Business News of Tuesday, 20 August 2024

Source: www.ghanaweb.com

EXPLAINER: What you need to know about profit repatriation

File photo of Cedi notes and US Dollar note File photo of Cedi notes and US Dollar note

GhanaWeb Feature by Ernestina Serwaa Asante

Anytime multinational companies send the profits accrued from their investments back to their home countries, it is called profit repatriation. This often involves converting local profits into a major trading currency, such as the US Dollar.

For example, if a business in Ghana made several million Cedis, the owners or investors would exchange the Cedi notes for Dollars at the time of repatriation or during the weakening of the local currency.

According to research, if a company earns income in foreign currencies, the earnings are subject to foreign exchange risk.

This means that there is a high probability that the company could lose significant sums of money or make a profit depending on the strength of the currency against major trading currencies.

According to tax summaries by PricewaterhouseCoopers (PWC), a non-resident person conducting activities in Ghana through a branch pays tax at 8% on earned repatriated profits, payable within 30 days.

The portion of net profit of the resident person that corresponds to the interest of the non-resident shareholders is treated as repatriated profits.

The repatriated profit is also treated as a dividend distributed in accordance with the respective shares of the non-resident person.

Meanwhile, Section 60 of the law states that:

(1) A non-resident person who carries on business in Ghana through a permanent establishment and earns repatriated profits shall pay tax on the repatriated profits earned for a basis period ending within the year of assessment.
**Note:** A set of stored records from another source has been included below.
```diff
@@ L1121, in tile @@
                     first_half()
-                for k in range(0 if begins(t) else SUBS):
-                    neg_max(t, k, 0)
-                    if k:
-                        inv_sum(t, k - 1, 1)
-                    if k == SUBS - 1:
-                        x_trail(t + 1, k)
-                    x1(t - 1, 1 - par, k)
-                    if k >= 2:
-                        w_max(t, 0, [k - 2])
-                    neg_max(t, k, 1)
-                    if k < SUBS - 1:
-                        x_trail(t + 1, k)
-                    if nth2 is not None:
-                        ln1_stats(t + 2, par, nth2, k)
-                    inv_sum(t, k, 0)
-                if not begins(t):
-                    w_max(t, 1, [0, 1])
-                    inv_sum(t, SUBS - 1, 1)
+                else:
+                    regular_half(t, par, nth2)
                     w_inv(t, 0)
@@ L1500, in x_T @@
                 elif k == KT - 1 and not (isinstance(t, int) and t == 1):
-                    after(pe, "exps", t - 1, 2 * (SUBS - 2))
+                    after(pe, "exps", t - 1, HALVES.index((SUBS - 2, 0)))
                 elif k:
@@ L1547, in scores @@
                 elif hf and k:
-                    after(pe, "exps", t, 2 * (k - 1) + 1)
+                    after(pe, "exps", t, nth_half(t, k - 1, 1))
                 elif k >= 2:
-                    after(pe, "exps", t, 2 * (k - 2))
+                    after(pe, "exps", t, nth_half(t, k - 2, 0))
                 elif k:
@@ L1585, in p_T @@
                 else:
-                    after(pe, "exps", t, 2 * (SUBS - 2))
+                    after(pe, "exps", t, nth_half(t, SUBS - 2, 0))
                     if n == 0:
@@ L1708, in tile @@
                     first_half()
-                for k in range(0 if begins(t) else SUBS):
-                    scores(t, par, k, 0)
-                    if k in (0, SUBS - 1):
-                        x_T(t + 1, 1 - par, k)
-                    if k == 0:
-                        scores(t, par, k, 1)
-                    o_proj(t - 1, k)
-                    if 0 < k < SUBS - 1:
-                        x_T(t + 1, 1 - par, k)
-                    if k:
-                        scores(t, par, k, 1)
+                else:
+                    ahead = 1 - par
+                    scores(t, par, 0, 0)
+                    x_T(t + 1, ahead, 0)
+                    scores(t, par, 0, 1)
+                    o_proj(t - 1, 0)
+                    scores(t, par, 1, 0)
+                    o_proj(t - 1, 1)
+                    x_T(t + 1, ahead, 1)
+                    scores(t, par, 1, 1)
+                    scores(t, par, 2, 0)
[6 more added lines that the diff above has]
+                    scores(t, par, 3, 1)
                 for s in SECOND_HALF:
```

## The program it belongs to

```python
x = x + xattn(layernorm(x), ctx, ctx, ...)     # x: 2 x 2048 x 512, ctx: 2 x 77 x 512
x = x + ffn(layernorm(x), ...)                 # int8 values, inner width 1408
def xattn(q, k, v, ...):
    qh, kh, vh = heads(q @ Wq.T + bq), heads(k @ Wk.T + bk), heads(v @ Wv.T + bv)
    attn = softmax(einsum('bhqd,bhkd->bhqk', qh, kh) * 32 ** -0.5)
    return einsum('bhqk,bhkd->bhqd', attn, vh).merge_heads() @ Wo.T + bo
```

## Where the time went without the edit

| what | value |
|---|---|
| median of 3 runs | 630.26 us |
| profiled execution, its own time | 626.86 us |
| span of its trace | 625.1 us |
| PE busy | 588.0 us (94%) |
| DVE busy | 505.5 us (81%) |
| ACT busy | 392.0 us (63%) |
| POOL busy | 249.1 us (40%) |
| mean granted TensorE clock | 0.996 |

(2) A non-resident person who has earned repatriated profits under subsection (1) shall pay a final tax on the gross amount of the earned repatriated profits to the Commissioner-General in accordance with the prescribed rate within thirty days after the end of the basis period.

(3) For purposes of subsections (1) and (2), a person shall treat the portion of the net profit of the resident person which corresponds to the interest of the non-resident shareholders as repatriated profits and as dividends distributed in accordance with the respective shares of the non-resident person in the company.

The Foreign Exchange Act, 2006 (Act 723) prohibits the pricing, advertising, and receipt or payment for goods and services in foreign currency in Ghana.

While many people within the Ghanaian business trading commodity are against the repatriation of profits, citing the volatility of the Cedi as one of their major concerns, profit repatriation is a critical aspect of international business. This enables multinational companies to manage their global finances effectively.

However, these companies need to adhere to all regulatory and tax measures rolled out by the host nation to avoid any legal breaches.